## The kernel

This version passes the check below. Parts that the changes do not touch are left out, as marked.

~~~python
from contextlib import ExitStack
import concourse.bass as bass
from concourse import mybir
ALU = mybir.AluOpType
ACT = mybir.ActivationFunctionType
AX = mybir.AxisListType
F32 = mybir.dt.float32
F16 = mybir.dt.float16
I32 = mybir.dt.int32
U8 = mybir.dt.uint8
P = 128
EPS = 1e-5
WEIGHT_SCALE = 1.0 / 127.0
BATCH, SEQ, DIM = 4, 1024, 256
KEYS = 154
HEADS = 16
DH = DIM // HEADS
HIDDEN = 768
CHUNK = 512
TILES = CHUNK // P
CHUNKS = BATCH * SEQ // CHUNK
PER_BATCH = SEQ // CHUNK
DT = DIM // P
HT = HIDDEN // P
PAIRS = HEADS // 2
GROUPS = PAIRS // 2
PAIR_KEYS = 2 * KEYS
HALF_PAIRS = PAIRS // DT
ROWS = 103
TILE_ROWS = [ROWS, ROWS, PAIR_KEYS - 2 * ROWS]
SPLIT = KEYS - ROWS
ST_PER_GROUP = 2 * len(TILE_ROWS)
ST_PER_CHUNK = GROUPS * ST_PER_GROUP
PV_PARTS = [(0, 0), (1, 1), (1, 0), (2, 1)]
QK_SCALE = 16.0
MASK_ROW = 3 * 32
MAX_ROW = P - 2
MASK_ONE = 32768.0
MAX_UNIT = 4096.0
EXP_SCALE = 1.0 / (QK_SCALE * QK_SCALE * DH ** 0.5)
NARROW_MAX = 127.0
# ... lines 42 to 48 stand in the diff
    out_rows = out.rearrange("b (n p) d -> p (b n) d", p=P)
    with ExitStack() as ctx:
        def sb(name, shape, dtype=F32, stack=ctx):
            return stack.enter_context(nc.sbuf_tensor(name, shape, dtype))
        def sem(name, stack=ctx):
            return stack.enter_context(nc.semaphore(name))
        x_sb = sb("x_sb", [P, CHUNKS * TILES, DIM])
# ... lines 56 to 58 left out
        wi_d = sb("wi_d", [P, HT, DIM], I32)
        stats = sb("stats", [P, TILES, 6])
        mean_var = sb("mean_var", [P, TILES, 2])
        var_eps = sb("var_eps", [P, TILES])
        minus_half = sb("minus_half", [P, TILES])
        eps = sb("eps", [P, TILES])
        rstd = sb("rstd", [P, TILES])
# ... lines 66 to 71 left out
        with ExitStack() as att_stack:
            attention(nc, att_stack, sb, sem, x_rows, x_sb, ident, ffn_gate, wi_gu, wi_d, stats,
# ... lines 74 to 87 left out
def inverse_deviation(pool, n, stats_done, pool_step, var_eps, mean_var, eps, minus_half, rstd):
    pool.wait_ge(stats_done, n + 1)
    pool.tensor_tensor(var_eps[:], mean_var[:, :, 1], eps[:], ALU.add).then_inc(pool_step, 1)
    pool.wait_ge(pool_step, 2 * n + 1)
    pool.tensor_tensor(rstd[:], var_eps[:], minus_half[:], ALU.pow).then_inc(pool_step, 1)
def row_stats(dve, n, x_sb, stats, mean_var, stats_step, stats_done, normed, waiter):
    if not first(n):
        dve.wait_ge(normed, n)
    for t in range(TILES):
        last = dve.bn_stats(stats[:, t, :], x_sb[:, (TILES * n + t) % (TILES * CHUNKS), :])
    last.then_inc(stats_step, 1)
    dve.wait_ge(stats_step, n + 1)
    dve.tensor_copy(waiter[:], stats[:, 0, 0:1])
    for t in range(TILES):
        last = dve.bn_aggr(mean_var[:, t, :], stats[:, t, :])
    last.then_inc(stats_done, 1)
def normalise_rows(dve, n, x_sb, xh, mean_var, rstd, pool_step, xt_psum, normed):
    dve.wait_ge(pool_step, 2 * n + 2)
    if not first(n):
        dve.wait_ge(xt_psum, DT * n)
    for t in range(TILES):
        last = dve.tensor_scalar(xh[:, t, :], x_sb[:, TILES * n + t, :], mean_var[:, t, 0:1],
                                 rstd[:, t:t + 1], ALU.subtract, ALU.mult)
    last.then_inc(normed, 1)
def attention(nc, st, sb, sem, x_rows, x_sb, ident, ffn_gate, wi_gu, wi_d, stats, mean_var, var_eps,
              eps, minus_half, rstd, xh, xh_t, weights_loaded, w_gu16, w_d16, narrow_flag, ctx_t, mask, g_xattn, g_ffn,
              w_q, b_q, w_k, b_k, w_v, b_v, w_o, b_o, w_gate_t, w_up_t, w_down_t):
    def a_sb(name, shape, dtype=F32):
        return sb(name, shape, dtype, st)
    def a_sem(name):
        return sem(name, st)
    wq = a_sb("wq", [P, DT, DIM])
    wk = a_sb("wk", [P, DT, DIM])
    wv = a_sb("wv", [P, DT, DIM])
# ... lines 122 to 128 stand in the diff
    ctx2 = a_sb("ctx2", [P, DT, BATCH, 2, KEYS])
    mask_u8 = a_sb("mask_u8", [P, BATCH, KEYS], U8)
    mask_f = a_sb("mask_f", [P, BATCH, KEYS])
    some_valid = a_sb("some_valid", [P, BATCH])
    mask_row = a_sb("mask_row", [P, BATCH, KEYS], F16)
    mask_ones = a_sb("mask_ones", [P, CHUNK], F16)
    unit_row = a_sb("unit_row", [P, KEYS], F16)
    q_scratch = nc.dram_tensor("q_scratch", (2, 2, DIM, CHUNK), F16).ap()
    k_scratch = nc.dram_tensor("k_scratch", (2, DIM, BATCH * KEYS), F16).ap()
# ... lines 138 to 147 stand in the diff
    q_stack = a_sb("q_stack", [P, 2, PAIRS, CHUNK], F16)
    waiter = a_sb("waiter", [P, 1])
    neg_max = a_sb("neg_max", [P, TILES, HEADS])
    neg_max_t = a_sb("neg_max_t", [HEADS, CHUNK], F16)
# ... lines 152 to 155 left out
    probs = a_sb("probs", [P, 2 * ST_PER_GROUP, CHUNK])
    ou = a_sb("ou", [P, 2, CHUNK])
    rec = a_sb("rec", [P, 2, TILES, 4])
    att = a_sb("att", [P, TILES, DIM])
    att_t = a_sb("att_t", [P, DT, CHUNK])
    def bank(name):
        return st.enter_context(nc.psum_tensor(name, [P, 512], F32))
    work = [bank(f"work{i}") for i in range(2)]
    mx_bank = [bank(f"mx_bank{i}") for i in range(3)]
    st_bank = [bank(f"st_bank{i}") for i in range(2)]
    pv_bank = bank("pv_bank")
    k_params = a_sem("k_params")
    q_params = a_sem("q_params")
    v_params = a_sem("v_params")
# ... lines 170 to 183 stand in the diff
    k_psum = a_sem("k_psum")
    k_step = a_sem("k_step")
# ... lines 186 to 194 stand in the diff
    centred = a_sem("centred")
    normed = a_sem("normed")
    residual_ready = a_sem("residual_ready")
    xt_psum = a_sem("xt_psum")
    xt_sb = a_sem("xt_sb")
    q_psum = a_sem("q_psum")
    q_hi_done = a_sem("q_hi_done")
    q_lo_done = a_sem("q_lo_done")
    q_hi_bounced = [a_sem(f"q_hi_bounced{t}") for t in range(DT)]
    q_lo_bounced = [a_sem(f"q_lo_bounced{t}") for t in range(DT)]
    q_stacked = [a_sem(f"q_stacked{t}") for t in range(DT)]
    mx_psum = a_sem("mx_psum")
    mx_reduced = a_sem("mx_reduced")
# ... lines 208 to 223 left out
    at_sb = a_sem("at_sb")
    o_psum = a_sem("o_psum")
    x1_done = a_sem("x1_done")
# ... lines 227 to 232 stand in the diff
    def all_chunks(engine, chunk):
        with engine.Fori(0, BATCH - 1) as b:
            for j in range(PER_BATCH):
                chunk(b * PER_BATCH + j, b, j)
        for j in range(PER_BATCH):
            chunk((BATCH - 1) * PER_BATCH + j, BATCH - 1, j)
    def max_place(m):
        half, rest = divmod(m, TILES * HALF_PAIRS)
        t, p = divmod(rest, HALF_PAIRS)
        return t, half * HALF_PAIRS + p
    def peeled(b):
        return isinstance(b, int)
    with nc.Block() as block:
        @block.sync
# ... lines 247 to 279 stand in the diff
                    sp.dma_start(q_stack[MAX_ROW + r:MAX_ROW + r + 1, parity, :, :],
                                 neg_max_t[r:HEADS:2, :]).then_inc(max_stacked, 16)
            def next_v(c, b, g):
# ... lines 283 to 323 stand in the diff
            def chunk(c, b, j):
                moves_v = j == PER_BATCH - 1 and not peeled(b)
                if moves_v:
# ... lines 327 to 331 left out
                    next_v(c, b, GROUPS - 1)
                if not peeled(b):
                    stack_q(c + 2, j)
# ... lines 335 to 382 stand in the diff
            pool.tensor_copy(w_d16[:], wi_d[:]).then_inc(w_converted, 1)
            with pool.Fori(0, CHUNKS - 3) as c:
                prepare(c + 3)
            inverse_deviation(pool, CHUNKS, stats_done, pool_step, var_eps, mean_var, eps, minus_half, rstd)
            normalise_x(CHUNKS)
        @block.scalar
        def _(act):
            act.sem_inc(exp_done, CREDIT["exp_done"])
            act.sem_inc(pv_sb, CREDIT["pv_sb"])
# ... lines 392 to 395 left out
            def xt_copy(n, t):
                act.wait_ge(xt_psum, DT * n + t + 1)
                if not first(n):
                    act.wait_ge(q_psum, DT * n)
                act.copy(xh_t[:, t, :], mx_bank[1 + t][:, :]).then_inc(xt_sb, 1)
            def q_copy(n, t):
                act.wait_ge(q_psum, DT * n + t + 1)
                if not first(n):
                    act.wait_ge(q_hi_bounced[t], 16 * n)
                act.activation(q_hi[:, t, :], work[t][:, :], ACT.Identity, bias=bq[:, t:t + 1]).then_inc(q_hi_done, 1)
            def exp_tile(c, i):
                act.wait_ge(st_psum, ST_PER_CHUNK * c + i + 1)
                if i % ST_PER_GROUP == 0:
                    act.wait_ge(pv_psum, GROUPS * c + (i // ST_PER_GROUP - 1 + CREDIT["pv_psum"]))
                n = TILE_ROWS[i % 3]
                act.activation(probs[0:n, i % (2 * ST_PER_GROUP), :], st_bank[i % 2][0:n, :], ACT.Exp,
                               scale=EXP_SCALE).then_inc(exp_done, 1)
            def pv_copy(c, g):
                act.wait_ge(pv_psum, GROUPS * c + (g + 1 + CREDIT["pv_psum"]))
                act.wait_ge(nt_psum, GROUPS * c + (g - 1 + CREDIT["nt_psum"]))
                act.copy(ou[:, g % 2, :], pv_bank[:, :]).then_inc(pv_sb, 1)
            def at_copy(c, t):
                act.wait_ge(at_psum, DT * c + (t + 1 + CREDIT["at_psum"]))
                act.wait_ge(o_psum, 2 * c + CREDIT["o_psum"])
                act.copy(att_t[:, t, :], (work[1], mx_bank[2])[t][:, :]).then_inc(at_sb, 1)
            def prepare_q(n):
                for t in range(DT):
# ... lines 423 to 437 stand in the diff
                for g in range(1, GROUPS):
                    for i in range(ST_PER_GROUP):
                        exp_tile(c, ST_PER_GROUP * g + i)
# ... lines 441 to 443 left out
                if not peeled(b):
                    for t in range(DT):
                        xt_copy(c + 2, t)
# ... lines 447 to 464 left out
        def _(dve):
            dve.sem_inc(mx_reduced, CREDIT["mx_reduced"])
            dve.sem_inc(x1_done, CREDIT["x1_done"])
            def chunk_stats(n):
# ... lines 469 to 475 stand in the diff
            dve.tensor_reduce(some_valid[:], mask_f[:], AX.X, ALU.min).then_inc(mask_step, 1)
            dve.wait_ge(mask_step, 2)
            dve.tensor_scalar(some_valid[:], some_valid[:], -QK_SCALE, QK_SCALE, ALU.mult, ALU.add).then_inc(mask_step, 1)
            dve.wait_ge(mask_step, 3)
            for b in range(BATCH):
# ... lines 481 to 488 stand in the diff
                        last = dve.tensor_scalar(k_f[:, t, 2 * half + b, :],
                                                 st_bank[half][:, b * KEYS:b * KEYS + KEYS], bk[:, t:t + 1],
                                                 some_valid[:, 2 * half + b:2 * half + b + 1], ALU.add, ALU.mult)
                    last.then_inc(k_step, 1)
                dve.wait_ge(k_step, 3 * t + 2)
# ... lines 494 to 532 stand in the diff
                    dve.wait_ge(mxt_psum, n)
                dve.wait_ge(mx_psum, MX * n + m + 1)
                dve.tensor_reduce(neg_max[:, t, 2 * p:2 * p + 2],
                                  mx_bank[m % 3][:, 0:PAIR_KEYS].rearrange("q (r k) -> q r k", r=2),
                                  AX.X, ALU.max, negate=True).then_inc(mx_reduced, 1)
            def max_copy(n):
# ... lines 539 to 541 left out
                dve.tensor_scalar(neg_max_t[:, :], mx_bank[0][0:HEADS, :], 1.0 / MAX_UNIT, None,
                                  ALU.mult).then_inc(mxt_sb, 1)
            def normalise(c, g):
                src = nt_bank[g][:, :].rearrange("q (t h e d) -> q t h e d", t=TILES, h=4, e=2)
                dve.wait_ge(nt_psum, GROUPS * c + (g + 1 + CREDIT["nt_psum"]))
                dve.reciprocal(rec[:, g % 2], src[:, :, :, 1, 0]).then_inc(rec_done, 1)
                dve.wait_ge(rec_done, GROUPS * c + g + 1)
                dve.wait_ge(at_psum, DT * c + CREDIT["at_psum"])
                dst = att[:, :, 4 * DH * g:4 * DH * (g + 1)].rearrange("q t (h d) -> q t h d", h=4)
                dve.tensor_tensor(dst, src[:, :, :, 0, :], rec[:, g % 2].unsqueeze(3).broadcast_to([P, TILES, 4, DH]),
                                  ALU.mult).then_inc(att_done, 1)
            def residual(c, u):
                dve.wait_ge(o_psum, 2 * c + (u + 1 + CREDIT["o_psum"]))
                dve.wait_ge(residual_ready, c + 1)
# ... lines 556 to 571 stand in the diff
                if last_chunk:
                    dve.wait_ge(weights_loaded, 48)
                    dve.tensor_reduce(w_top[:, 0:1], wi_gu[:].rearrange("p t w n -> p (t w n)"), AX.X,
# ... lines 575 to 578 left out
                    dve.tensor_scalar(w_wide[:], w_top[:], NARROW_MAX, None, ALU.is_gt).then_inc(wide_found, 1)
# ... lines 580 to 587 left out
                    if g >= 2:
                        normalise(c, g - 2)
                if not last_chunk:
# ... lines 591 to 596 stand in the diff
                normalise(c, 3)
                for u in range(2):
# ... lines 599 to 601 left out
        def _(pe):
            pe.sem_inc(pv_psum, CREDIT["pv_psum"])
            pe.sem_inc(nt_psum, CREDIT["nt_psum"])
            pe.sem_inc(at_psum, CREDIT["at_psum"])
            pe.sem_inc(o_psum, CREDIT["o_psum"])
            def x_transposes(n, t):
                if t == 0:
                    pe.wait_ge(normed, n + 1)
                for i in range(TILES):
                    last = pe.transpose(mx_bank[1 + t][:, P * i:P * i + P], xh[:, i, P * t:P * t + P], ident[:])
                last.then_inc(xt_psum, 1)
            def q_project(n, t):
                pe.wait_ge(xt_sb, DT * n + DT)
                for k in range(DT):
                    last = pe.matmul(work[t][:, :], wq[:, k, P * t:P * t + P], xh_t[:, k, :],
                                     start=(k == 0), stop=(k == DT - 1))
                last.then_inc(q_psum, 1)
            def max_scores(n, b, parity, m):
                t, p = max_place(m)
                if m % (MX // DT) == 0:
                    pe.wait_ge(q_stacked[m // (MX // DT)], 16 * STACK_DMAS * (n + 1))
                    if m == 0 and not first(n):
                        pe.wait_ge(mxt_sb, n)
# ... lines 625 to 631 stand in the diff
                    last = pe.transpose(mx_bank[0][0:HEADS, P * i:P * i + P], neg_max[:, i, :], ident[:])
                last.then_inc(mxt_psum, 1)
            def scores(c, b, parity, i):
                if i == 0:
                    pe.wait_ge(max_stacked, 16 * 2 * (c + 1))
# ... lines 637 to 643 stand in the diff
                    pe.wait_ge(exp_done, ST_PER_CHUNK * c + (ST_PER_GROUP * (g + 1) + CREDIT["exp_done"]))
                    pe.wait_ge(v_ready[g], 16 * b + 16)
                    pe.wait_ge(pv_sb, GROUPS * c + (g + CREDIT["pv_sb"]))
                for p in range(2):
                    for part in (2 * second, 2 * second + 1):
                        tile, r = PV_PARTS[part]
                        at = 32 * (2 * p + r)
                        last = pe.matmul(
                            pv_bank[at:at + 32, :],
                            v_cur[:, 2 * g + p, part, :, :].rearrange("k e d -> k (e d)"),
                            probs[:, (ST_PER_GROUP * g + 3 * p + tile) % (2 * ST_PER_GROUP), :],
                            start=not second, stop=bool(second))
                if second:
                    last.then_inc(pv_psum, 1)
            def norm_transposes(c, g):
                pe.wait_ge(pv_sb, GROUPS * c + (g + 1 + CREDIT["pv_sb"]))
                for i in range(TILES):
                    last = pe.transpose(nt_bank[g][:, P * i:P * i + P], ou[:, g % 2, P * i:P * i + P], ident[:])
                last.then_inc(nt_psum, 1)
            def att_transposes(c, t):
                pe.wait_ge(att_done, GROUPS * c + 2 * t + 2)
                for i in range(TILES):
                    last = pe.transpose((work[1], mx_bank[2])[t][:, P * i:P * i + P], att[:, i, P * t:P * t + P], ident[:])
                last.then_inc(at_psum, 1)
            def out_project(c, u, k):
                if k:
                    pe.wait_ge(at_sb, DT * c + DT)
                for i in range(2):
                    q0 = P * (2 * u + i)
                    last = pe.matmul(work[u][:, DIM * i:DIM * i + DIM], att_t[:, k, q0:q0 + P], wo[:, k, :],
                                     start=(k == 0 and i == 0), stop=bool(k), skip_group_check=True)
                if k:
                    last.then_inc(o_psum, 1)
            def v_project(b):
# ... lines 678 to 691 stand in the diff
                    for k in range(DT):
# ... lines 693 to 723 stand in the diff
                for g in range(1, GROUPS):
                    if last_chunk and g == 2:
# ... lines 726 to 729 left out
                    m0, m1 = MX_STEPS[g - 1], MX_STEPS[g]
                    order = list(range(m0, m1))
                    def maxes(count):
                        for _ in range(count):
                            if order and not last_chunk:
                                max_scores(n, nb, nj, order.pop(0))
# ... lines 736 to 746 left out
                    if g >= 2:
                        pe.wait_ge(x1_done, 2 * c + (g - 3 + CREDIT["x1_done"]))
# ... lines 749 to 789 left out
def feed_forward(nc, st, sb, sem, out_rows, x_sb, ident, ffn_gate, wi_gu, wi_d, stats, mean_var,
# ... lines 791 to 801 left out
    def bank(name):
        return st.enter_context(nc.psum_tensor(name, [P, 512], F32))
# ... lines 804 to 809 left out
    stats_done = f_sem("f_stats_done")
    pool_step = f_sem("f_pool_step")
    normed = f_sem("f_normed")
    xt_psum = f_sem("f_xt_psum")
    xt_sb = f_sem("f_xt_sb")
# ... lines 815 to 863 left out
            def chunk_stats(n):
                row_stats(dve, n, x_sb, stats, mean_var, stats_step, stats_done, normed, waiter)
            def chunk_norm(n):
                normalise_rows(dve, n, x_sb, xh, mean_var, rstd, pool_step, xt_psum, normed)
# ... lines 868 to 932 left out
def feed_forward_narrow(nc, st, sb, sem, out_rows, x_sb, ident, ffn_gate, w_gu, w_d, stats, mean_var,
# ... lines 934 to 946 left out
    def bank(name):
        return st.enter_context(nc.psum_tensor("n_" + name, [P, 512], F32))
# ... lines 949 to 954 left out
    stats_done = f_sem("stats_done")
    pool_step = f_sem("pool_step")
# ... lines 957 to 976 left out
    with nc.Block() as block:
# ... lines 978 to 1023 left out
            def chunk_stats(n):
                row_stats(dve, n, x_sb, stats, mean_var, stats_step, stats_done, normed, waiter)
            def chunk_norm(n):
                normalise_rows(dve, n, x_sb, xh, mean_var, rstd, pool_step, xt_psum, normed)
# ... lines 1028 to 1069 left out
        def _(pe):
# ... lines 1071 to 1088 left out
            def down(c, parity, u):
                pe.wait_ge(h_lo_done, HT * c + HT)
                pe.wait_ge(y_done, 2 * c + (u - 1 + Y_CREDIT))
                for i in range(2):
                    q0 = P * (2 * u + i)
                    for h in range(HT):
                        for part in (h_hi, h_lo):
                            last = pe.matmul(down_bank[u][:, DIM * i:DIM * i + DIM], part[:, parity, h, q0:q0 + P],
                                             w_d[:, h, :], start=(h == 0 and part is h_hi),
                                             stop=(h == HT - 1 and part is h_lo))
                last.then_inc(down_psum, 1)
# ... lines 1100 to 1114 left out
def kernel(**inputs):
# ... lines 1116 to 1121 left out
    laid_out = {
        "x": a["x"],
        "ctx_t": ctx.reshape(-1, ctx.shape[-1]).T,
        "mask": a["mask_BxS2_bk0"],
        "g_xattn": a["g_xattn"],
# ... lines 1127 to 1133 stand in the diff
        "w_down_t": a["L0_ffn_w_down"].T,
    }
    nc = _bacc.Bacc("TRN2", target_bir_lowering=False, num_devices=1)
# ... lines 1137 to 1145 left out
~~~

----

> **Problem requirements**
Copy every line that contains "import" from the listing above.

> **Response box**
from contextlib import ExitStack
import concourse.bass as bass
from concourse import mybir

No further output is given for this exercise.